TCSは選手及びチーム関係者が対象。イエローカードはマイナス1点、イエロー2枚によるレッドはマイナス3点、一発レッドはマイナス4点、イエローとレッドでマイナス5点となる。「1試合につき、選手またはチーム関係者には上記の減点のうち1つのみが適用される」と注釈も付く。
日本がオランダと2-2で引きけているが、日本が2位でオランダが3位となるのはTCSの差(日本は0、オランダはマイナス3)だ。

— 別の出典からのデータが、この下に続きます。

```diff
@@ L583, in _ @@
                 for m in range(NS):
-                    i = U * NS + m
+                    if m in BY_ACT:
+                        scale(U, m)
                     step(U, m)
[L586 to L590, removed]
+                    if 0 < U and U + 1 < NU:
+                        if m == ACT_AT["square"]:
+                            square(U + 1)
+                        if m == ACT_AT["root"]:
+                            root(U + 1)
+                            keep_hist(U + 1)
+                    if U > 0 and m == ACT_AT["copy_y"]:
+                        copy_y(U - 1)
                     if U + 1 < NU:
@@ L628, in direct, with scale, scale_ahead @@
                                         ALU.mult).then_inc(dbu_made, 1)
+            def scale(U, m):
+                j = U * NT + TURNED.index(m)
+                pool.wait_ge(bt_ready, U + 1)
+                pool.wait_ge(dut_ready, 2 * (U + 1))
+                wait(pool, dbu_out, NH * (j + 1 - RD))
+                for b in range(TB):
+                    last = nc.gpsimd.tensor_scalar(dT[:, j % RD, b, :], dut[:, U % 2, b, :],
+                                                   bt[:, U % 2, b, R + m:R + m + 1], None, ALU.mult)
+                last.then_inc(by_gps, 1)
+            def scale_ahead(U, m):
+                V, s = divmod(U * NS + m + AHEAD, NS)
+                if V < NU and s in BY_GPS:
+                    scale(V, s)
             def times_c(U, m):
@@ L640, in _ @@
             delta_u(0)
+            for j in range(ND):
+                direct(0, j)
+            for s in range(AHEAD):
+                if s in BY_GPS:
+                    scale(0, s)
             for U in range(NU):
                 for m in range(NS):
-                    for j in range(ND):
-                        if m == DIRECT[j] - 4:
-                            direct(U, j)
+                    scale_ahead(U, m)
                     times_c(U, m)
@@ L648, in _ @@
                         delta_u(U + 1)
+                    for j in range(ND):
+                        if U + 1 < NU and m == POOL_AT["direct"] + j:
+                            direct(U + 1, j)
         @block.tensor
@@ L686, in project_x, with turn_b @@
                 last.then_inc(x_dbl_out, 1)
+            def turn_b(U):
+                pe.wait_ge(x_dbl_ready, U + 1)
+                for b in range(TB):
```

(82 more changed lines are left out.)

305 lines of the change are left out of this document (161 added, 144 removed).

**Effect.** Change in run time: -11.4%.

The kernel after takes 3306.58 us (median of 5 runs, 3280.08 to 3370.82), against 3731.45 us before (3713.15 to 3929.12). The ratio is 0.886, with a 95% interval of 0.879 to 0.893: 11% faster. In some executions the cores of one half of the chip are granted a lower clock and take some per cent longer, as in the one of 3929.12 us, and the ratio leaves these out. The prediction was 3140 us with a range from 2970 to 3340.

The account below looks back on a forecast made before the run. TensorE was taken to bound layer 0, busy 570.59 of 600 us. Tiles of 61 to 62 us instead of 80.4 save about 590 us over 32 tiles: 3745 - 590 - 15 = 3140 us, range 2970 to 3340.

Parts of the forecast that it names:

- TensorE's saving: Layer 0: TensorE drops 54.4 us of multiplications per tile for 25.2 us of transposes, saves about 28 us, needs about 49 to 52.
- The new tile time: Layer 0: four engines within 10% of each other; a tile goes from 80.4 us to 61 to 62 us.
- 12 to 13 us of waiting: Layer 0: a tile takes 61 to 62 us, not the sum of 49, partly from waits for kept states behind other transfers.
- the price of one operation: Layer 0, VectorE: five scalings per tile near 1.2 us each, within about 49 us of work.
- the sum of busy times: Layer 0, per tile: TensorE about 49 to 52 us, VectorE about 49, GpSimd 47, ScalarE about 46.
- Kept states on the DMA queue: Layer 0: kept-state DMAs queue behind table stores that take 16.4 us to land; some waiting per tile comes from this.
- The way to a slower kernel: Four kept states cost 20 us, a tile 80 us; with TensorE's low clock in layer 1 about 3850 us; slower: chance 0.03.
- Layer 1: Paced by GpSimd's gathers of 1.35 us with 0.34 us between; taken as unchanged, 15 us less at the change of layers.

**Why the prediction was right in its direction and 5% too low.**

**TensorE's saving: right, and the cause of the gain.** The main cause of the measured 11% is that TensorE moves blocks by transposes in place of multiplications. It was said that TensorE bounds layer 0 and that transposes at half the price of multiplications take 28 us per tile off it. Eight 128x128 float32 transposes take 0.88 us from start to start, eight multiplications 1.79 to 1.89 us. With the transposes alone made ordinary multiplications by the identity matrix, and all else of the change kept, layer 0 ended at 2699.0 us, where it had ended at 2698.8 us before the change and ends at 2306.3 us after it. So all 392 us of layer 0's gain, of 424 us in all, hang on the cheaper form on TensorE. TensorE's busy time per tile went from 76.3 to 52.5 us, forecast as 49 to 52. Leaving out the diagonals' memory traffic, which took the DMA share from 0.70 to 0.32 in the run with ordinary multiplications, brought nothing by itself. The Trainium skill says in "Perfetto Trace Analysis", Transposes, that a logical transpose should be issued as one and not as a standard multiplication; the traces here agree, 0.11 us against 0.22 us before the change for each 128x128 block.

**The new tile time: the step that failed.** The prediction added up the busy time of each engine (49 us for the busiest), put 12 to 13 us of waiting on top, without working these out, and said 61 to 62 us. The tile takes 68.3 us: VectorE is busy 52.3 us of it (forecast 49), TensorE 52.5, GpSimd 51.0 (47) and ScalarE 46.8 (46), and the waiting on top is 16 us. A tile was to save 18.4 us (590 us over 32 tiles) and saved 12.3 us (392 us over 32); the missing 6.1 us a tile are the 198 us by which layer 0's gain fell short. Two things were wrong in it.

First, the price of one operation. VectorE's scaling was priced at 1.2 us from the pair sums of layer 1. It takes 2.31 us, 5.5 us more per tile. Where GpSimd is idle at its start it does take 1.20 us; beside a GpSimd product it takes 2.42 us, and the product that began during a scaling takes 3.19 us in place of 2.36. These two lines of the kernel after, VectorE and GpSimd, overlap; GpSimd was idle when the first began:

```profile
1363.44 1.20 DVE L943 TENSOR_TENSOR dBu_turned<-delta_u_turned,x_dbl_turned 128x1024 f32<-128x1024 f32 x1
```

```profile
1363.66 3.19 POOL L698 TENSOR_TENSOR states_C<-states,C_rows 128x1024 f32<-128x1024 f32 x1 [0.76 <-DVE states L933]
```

また、この日にカナダと戦ったカタールは一発レッド2枚を食らい、イエローも1枚。2戦合計マイナス11となっている。上には上がいるもので、南アフリカは初戦のメキシコ戦で一発レッド2枚が出た影響で2戦合計マイナス12点だ。このポイントはプラスのない減点方式というのも、トホホ感を与えてくれる。
サッカー中継でよく使われる「VAR(Video Assistant Referee、ビデオ・アシスタント・レフェリー)」や「DOGSO」(Denying an Obvious Goal Scoring Opportunity、ドグソ=決定的な得点機会の阻止)という略語は世間でも認知されている。
18年ロシア大会では日本がセネガルと勝ち点以下で並び、最後はFFPで16強入りしている。今回も1次リーグ最終戦のドラマはあるのか? その時初めて「TCS」の3文字が認知されそうだ。【佐藤隆志】(ニッカンスポーツ・コム/サッカーコラム「サカバカ日誌」)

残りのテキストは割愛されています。